### What the task asks
Only an exact copy of the lines beginning at the one that contains "RaceCondition: Single-core race (core 0)" and ending at the last line of the records below counts as the answer.

### Data for the task
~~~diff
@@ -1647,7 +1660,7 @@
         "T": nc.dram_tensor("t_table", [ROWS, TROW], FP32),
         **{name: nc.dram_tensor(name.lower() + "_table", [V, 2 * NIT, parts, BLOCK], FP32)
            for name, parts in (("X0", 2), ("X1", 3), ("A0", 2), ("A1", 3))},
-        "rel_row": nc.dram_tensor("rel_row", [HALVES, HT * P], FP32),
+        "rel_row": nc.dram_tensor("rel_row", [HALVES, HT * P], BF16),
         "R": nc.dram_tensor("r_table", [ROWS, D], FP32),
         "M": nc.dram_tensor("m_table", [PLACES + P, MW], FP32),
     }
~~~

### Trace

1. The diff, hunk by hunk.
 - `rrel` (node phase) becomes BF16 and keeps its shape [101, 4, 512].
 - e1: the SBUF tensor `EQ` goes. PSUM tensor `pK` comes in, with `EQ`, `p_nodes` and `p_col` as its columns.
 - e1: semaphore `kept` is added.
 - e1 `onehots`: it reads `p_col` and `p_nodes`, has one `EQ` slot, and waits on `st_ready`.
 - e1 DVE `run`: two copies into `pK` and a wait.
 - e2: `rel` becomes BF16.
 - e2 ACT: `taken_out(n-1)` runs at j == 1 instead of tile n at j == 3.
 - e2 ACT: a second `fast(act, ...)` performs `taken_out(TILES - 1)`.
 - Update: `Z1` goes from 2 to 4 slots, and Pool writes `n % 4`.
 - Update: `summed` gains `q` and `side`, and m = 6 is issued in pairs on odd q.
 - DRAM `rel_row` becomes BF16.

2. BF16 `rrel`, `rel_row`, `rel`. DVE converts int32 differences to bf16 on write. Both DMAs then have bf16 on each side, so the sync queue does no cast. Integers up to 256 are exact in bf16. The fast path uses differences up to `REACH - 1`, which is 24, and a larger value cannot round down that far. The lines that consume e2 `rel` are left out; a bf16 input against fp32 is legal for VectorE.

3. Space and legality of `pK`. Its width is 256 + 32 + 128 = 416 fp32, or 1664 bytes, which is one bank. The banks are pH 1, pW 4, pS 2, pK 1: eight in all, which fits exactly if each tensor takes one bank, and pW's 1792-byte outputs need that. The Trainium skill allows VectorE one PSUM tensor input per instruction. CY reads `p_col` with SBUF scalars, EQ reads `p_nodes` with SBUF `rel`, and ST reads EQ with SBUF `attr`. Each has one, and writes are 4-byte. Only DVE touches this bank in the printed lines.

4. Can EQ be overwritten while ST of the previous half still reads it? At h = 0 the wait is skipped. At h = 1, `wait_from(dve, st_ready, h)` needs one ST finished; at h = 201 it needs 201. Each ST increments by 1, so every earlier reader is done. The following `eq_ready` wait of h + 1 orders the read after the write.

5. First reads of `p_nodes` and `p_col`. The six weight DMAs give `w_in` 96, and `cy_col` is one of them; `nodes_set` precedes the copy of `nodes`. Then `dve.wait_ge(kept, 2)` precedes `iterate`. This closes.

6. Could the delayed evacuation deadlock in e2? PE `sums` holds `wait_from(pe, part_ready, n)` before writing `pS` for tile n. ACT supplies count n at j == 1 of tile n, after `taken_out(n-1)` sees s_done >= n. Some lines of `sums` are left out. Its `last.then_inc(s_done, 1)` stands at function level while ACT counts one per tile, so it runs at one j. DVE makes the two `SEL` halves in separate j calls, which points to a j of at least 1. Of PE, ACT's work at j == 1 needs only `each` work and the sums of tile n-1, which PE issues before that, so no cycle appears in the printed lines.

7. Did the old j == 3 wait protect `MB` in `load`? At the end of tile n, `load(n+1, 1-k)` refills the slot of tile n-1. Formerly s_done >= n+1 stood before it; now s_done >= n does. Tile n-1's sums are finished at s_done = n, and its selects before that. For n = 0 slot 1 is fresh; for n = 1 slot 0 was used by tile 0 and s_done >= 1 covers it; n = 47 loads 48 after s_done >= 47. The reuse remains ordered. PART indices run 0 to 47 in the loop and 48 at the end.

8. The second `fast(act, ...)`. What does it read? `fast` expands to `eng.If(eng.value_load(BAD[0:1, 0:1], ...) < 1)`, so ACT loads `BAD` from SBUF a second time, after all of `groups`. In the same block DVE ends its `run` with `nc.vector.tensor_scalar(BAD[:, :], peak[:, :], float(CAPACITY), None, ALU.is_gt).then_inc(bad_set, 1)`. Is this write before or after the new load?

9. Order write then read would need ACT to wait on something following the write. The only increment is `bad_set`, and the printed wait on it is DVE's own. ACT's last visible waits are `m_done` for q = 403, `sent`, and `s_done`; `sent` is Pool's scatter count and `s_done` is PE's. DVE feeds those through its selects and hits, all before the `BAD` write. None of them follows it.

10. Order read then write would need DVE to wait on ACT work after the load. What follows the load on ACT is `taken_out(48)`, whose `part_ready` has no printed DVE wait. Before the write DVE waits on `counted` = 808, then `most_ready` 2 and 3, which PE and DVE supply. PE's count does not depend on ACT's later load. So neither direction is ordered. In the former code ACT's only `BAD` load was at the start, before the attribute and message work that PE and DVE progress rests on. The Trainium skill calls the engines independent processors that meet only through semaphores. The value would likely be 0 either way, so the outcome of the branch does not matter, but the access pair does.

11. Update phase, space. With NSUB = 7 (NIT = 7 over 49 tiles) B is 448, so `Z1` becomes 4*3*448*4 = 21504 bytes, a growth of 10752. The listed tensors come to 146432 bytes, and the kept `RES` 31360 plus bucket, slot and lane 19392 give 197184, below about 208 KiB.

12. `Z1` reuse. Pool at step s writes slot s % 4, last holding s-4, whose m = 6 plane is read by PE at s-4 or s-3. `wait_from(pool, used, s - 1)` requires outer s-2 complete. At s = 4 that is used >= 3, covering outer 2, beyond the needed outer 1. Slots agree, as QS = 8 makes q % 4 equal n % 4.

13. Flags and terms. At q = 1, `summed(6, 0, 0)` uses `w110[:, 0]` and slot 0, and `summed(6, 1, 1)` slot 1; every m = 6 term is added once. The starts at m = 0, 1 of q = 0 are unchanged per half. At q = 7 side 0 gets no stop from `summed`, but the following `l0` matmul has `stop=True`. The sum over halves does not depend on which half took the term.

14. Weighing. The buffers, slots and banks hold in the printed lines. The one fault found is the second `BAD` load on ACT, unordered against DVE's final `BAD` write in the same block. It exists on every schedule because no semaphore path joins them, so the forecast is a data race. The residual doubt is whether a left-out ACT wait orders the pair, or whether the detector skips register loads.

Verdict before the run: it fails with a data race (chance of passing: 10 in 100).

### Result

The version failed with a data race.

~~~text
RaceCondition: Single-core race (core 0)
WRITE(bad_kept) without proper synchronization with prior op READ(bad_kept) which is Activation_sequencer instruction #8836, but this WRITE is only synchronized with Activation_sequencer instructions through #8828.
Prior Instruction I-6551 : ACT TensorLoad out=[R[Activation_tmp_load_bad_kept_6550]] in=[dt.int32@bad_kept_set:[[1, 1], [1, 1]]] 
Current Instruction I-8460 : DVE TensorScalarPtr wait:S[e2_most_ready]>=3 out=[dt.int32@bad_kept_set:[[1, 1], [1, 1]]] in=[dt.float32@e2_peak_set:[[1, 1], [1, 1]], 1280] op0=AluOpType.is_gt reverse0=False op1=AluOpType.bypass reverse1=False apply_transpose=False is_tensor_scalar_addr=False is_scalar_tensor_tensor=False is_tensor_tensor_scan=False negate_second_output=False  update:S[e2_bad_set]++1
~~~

### Written answer
RaceCondition: Single-core race (core 0)
WRITE(bad_kept) without proper synchronization with prior op READ(bad_kept) which is Activation_sequencer instruction #8836, but this WRITE is only synchronized with Activation_sequencer instructions through #8828.
Prior Instruction I-6551 : ACT TensorLoad out=[R[Activation_tmp_load_bad_kept_6550]] in=[dt.int32@bad_kept_set:[[1, 1], [1, 1]]] 
Current Instruction I-8460 : DVE TensorScalarPtr wait:S[e2_most_ready]>=3 out=[dt.int32@bad_kept_set:[[1, 1], [1, 1]]] in=[dt.float32@e2_peak_set:[[1, 1], [1, 1]], 1280] op0=AluOpType.is_gt reverse0=False op1=AluOpType.bypass reverse1=False apply_transpose=False is_tensor_scalar_addr=False is_scalar_tensor_tensor=False is_tensor_tensor_scan=False negate_second_output=False  update:S[e2_bad_set]++1
~~~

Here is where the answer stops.